Bravo, President Trump. And bravo to his core national security team of Vice President Pence, Secretary of State Mike Pompeo, Secretary of Defense Mark T. Esper, national security adviser Robert C. O’Brien and Chairman of the Joint Chiefs of Staff Mark Milley.

And shame on every member of Congress and talking head who could not bring themselves to call Iranian Maj. Gen. Qasem Soleimani what he was: a ruthless killer, a terrorist, a murderer of Americans and Bashar al-Assad’s right arm in the genocide of thousands of innocents in Syria. Gone is the mastermind of countless terrorist acts by the Islamic Revolutionary Guard Corps’ elite Quds Force for the past four decades.



Soleimani was the right arm of an evil theocrat and the sword of a despotic, rogue regime that had murdered hundreds of its own citizens in the final weeks of 2019 and ordered its proxies to mow down hundreds of Iraqis in the weeks before the strike that ended Soleimani’s run. Soleimani was behind the death of an American working as a contractor in Iraq late last month. The leader of the Shia militia responsible for the attack on the U.S. Embassy in Baghdad was personally close to and operated alongside Soleimani, and was operating under his direction to step up attacks on Americans. It is inconceivable that the assault on our embassy occurred without Soleimani’s blessing. Then Trump acted.

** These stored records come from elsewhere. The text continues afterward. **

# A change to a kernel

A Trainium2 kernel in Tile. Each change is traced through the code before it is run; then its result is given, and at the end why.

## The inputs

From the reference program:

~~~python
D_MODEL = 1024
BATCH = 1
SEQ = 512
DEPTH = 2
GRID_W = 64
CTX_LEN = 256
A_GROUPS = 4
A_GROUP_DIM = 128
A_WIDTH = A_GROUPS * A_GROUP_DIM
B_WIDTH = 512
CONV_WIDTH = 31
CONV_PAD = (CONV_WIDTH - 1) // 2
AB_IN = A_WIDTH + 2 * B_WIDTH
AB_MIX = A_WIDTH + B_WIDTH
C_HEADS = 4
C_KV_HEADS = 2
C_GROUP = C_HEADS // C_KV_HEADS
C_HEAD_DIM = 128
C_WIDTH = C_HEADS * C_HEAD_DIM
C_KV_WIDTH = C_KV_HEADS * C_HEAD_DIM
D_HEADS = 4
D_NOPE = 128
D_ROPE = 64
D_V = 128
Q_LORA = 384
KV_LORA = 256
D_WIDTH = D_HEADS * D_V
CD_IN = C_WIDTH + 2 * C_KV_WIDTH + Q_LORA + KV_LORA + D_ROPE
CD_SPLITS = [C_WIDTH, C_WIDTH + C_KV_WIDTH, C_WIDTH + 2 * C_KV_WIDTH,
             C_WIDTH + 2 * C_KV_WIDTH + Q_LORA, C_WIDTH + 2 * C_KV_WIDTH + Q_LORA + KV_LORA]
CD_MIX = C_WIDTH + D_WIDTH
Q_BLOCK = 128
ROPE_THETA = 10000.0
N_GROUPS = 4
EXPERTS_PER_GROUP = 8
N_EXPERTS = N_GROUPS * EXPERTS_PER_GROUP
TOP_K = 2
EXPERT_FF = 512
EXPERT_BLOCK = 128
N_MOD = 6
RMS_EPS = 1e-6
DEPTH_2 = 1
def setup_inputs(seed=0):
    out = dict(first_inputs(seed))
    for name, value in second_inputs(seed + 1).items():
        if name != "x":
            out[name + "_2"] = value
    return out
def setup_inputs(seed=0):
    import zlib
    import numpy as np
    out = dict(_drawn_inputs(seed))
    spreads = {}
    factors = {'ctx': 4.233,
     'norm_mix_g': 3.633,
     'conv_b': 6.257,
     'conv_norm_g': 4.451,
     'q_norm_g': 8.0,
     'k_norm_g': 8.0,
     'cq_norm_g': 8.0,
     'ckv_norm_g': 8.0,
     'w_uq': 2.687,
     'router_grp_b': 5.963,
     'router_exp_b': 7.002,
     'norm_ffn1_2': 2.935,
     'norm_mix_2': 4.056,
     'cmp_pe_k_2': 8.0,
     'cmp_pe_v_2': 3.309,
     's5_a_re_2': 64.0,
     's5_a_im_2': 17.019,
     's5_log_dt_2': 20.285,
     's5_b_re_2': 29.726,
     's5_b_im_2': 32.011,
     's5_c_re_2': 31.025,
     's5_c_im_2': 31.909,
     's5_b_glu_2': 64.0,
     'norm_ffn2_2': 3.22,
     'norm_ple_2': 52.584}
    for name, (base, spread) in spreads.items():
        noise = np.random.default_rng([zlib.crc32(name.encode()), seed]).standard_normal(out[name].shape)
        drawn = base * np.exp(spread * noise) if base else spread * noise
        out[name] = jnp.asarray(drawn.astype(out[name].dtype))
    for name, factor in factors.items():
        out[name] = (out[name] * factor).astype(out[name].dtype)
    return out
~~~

Trump’s red line isn’t written in invisible ink the way President Barack Obama’s in Syria proved to be. Trump and his team do not believe in appeasement as did Team Obama; they believe in peace through strength, and the message delivered on a road near the Baghdad airport has been received in Tehran.

When Iran launched its missiles Tuesday, United States was prepared to launch a massive retaliation at Iran had another American been killed or wounded. The New York Times reports that the national security team had advance warning of Iran’s plans, which meant our troops and contractors were moved to highly secure, protected places. No one was wounded. No one was killed.

It seems likely to me that there are those within the Iranian government who might have assisted our intelligence agencies in making sure the wrath of the United States did not fall on Iran’s infrastructure and its many military targets. They might have believed that Trump was prepared to “move up the ladder of escalation,” as former senator James M. Talent (R-Mo.) put it, if more Americans had been killed or wounded. “They had immunity in the past when they attacked through proxies,” Talent said. “That is gone now. ”

Former military officials, including Adm. James Stavridis and Lt. Gen. David Deptula, praised the way the episode concluded. “The outcome probably could not have been much better,” Deptula said. The threat of massive retaliation by Trump doubtless played a role: A regime that reportedly had to murder a thousand or more of its own citizens in the past two months knew it could not have survived such a counterstrike. So, the mullahs backed down.

The attack on Soleimani is a reminder that we are at a crossroads on our conduct of foreign policy. Americans face a choice between the hardheaded line of Trump and the appeasement caucus of the Democratic Party that left Iran’s missile program completely unrestrained by the 2015 nuclear agreement (now abrogated by Trump) and forked $1.7 billion in cash to Iran that did, as Trump charged Wednesday, pay for the missiles that hit Iraqi bases hosting U.S. troops Tuesday. Such are the wages of appeasement.